→ **EXCERPTED DATA**:
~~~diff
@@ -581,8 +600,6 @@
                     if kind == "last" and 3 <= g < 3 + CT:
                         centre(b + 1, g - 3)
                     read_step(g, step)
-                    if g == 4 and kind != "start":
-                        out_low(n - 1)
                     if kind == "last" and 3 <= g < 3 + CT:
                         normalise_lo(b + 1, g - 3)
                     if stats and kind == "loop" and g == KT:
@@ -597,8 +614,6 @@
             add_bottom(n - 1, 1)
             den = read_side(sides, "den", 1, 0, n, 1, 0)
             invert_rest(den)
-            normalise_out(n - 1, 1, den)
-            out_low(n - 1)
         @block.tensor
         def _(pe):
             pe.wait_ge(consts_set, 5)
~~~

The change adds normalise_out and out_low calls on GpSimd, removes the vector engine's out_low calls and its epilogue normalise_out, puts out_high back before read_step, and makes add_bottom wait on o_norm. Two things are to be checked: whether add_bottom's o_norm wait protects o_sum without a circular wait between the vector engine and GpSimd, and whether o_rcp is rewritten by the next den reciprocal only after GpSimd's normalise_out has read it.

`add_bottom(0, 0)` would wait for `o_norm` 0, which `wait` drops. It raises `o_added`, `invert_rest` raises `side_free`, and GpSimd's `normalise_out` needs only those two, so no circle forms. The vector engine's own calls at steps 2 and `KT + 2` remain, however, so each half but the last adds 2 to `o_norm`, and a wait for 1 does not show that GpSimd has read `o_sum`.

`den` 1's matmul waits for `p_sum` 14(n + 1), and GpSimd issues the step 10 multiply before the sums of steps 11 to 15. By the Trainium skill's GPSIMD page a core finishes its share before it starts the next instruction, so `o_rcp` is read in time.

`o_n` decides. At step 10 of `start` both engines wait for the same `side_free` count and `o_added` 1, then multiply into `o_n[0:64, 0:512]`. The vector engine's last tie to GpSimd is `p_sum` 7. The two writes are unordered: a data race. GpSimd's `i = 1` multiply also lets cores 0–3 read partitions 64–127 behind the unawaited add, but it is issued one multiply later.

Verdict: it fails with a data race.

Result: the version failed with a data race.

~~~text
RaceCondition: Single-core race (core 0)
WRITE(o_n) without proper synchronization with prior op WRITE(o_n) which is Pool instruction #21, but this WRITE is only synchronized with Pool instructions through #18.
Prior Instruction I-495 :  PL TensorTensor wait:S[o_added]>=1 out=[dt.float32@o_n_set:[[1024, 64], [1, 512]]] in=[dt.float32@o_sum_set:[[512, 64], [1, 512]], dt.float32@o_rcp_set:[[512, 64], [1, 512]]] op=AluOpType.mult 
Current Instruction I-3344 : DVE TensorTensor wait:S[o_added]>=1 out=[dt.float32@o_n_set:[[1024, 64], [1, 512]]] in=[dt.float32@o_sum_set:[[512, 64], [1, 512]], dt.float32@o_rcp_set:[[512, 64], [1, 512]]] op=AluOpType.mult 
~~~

→ **HOW TO COMPLETE THIS TASK**:
The whole listing above must be copied exactly.

→ **RESULT**:
~~~diff
@@ -581,8 +600,6 @@
                     if kind == "last" and 3 <= g < 3 + CT:
                         centre(b + 1, g - 3)
                     read_step(g, step)
-                    if g == 4 and kind != "start":
-                        out_low(n - 1)
                     if kind == "last" and 3 <= g < 3 + CT:
                         normalise_lo(b + 1, g - 3)
                     if stats and kind == "loop" and g == KT:
@@ -597,8 +614,6 @@
             add_bottom(n - 1, 1)
             den = read_side(sides, "den", 1, 0, n, 1, 0)
             invert_rest(den)
-            normalise_out(n - 1, 1, den)
-            out_low(n - 1)
         @block.tensor
         def _(pe):
             pe.wait_ge(consts_set, 5)
~~~

The change adds normalise_out and out_low calls on GpSimd, removes the vector engine's out_low calls and its epilogue normalise_out, puts out_high back before read_step, and makes add_bottom wait on o_norm. Two things are to be checked: whether add_bottom's o_norm wait protects o_sum without a circular wait between the vector engine and GpSimd, and whether o_rcp is rewritten by the next den reciprocal only after GpSimd's normalise_out has read it.

`add_bottom(0, 0)` would wait for `o_norm` 0, which `wait` drops. It raises `o_added`, `invert_rest` raises `side_free`, and GpSimd's `normalise_out` needs only those two, so no circle forms. The vector engine's own calls at steps 2 and `KT + 2` remain, however, so each half but the last adds 2 to `o_norm`, and a wait for 1 does not show that GpSimd has read `o_sum`.

`den` 1's matmul waits for `p_sum` 14(n + 1), and GpSimd issues the step 10 multiply before the sums of steps 11 to 15. By the Trainium skill's GPSIMD page a core finishes its share before it starts the next instruction, so `o_rcp` is read in time.

`o_n` decides. At step 10 of `start` both engines wait for the same `side_free` count and `o_added` 1, then multiply into `o_n[0:64, 0:512]`. The vector engine's last tie to GpSimd is `p_sum` 7. The two writes are unordered: a data race. GpSimd's `i = 1` multiply also lets cores 0–3 read partitions 64–127 behind the unawaited add, but it is issued one multiply later.

Verdict: it fails with a data race.

Result: the version failed with a data race.

~~~text
RaceCondition: Single-core race (core 0)
WRITE(o_n) without proper synchronization with prior op WRITE(o_n) which is Pool instruction #21, but this WRITE is only synchronized with Pool instructions through #18.
Prior Instruction I-495 :  PL TensorTensor wait:S[o_added]>=1 out=[dt.float32@o_n_set:[[1024, 64], [1, 512]]] in=[dt.float32@o_sum_set:[[512, 64], [1, 512]], dt.float32@o_rcp_set:[[512, 64], [1, 512]]] op=AluOpType.mult 
Current Instruction I-3344 : DVE TensorTensor wait:S[o_added]>=1 out=[dt.float32@o_n_set:[[1024, 64], [1, 512]]] in=[dt.float32@o_sum_set:[[512, 64], [1, 512]], dt.float32@o_rcp_set:[[512, 64], [1, 512]]] op=AluOpType.mult 
~~~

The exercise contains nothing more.